UNITED STATES
SECURITIES AND EXCHANGE COMMISSION
WASHINGTON, D.C. 20549
FORM 8-K
CURRENT REPORT
Pursuant to Section 13 or 15(d) of the Securities Exchange Act of 1934
Date of Report (Date of Earliest Event Reported): December 2, 2014
ACADIA REALTY TRUST
(Exact name of registrant as specified in its charter)
Maryland | 1-12002 | 23-2715194 |
(State or other jurisdiction of incorporation) | (Commission File Number) | (I.R.S. Employer Identification No.) |
1311 Mamaroneck Avenue
Suite 260
White Plains, New York 10605
(Address of principal executive offices) (Zip Code)
(914) 288-8100
(registrant’s telephone number, including area code)
N/A
(Former name or former address, if changed since last report)
Check the appropriate box below if the Form 8-K filing is intended to simultaneously satisfy the filing obligation of the registrant under any of the following provisions:
¨ Written communications pursuant to Rule 425 under the Securities Act (17 CFR 230.425)
¨ Soliciting material pursuant to Rule 14a-12 under the Exchange Act (17 CFR 240.14a-12)
¨ Pre-commencement communications pursuant to Rule 14d-2(b) under the Exchange Act (17 CFR 240.14d-2(b))

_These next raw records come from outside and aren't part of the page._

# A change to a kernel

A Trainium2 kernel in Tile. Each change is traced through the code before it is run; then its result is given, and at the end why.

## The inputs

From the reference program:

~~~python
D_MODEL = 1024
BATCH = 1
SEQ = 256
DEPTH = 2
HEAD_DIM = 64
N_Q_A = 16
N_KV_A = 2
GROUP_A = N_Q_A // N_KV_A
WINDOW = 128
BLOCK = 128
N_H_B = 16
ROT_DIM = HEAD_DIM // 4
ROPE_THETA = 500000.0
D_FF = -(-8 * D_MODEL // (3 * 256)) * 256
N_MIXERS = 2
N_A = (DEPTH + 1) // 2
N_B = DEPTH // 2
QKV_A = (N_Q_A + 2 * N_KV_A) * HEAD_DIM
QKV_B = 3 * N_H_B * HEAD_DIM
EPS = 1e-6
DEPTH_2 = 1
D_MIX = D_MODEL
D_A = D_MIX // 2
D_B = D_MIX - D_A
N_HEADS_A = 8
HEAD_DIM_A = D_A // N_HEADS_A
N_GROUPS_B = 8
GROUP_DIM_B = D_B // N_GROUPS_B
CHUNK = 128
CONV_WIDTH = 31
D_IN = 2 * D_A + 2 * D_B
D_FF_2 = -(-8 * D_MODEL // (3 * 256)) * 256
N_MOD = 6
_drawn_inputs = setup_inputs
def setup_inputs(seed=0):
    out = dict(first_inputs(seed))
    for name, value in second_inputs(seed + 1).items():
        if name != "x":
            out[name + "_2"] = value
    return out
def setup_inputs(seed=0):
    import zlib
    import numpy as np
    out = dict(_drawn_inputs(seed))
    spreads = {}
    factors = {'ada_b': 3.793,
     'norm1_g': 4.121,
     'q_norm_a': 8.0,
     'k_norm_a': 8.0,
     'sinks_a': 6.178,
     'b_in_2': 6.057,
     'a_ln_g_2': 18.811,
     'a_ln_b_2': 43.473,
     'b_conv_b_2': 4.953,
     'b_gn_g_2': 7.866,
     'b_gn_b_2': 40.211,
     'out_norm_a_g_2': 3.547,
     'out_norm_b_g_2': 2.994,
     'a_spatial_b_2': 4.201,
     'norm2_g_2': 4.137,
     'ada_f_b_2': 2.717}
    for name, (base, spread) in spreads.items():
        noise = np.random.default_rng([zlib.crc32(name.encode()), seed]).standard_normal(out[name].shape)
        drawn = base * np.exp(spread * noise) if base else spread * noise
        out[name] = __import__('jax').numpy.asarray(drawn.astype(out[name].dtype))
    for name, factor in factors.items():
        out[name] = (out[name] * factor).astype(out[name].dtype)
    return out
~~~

¨ Pre-commencement communications pursuant to Rule 13e-4(c) under the Exchange Act (17 CFR 240.13e-4(c))
Item 8.01 Other Events.
On December 2, 2014 Acadia Realty Trust (the “Trust”), and Acadia Realty Limited Partnership (the “Partnership” and together with the Trust, the “Company”) entered into an ATM Equity Offering Sales Agreement (the “Sales Agreement”) with each of Merrill Lynch, Pierce, Fenner & Smith Incorporated, Barclays Capital Inc., Wells Fargo Securities, LLC, Goldman, Sachs & Co., and Citigroup Global Markets Inc., which will act as sales agents (the “Sales Agents”) to sell, from time to time, the Company’s common shares of beneficial interest, par value $0.001 per share (“Common Shares”), having an aggregate sale price up to $200,000,000, through an “at the market” equity offering program (the “ATM”). The Common Shares will be issued pursuant to the Company’s shelf registration statement on Form S-3 ASR (File No. 333-195665). The Company filed a prospectus supplement, dated December 2, 2014, with the Securities and Exchange Commission in connection with the offer and sale of the Common Shares being sold pursuant to this offering program.

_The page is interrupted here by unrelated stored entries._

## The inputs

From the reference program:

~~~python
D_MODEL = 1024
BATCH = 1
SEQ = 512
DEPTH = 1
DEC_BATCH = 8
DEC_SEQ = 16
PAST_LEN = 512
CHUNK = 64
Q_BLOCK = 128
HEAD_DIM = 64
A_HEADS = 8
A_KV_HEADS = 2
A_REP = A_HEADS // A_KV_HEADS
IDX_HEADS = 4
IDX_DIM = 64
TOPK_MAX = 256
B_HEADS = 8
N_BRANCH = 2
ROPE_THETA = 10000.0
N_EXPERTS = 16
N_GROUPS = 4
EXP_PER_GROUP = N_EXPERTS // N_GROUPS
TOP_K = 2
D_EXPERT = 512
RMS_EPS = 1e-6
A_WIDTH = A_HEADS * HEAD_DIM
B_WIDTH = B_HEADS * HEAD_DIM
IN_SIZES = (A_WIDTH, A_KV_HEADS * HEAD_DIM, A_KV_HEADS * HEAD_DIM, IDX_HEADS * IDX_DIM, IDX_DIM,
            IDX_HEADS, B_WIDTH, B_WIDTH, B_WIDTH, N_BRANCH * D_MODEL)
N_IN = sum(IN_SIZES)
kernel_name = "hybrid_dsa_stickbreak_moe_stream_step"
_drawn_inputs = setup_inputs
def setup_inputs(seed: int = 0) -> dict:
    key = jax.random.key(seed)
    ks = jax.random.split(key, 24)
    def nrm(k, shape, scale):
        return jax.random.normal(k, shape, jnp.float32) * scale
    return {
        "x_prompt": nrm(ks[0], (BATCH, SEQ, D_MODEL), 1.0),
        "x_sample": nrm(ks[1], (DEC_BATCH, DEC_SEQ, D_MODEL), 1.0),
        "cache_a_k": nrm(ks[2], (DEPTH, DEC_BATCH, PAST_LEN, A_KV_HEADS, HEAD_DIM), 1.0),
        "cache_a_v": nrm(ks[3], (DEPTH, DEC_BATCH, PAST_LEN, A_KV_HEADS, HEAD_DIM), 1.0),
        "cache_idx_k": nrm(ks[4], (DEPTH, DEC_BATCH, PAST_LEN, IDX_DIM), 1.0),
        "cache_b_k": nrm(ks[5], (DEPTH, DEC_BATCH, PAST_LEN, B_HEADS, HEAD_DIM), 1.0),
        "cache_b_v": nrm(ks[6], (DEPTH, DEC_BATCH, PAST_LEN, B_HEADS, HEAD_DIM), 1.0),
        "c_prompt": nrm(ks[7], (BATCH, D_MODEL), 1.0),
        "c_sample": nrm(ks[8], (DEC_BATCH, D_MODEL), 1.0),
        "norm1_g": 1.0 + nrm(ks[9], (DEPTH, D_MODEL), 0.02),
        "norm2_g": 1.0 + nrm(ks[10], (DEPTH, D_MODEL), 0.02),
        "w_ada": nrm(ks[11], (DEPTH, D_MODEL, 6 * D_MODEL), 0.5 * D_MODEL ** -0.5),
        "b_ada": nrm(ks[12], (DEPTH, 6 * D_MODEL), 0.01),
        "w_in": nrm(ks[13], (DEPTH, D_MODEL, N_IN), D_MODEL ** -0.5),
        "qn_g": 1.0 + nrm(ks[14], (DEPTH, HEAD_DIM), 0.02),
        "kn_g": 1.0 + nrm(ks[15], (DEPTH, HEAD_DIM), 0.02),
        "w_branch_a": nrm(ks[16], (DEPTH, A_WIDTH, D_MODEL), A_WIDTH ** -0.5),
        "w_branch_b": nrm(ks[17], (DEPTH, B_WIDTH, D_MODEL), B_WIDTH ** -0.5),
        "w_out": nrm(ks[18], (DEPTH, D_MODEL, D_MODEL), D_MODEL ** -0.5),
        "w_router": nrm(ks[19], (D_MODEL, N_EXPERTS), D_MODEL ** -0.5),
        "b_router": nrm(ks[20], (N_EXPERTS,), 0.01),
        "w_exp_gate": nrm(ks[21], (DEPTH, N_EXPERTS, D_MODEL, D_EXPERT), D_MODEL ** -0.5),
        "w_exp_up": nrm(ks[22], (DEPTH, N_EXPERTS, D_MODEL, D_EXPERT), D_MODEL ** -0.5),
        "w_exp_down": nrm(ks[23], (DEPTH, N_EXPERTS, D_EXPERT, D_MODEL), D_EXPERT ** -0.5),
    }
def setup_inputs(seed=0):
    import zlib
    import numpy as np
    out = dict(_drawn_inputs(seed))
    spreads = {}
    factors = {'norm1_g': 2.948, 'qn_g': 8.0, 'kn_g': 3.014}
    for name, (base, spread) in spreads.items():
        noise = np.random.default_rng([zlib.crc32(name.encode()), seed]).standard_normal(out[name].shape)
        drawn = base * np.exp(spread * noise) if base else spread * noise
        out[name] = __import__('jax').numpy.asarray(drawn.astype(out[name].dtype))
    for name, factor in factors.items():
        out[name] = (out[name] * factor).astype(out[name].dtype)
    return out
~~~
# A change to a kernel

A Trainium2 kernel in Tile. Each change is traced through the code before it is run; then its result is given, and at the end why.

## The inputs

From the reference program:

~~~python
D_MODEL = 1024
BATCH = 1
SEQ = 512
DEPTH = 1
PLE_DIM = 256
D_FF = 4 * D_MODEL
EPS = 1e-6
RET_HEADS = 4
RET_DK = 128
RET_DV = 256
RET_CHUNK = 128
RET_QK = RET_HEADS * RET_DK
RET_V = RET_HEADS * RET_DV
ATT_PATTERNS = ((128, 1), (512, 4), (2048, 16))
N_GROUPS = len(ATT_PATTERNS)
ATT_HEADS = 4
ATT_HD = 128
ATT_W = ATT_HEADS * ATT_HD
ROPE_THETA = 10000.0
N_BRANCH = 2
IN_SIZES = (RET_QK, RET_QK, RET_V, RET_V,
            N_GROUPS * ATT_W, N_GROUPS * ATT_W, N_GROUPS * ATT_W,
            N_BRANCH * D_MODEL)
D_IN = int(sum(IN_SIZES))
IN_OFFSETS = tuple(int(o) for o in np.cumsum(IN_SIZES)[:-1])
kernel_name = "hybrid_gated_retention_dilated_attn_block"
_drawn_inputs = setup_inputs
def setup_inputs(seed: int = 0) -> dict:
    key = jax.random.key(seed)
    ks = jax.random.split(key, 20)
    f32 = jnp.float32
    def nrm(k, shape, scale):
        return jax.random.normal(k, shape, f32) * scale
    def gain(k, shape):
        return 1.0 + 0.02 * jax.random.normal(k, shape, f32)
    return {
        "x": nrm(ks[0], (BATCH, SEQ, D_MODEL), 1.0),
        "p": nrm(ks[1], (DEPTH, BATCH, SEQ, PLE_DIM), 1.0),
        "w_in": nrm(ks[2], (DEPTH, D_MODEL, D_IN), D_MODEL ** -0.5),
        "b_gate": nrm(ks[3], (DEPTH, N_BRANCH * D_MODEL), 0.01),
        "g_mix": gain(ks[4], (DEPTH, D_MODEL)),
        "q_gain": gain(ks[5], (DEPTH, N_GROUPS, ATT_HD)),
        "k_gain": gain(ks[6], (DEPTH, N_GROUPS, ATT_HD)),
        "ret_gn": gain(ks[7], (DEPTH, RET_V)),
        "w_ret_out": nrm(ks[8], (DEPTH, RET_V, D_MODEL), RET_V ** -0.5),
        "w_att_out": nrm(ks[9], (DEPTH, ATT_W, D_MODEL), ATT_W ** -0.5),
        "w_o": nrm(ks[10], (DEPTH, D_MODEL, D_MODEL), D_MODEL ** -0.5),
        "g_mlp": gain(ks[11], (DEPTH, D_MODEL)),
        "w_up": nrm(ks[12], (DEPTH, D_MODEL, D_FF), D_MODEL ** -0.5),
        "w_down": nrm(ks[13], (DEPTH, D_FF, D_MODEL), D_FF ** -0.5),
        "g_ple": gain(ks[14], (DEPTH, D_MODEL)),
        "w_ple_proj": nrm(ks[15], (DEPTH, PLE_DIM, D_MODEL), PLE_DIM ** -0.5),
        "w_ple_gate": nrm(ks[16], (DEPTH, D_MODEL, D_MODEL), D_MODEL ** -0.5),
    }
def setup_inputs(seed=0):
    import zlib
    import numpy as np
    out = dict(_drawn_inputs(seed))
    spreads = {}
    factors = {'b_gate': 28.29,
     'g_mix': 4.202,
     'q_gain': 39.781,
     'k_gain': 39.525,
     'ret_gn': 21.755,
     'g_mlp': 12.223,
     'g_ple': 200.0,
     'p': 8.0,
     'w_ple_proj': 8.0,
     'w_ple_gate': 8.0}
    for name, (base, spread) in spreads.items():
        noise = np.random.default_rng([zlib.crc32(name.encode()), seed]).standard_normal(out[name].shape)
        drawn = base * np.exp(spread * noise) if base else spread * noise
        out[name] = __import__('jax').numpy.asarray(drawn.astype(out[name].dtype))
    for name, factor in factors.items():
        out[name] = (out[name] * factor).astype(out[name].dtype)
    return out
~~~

Pursuant to the Sales Agreement, the Common Shares may be offered and sold through any of the Sales Agents in negotiated transactions or transactions that are deemed to be “at the market” offerings as defined in Rule 415 of the Securities Act of 1933, as amended, including sales made by means of ordinary brokers’ transactions (including on the New York Stock Exchange), or otherwise at market prices prevailing at the time of sale, at prices related to prevailing market prices or as otherwise agreed to with the applicable Sales Agent. The Sales Agreement provides that each Sales Agent will be entitled to compensation of up to 2.00% of the gross sales price of the Common Shares sold through such Sales Agent. The Company may also sell Common Shares to a Sales Agent as principal for its own account, at a price and discount to be agreed upon at the time of sale pursuant to a separate terms agreement. The Company has no obligation to sell any of the Common Shares under the Sales Agreement and may at any time suspend solicitation and offers under the Sales Agreement.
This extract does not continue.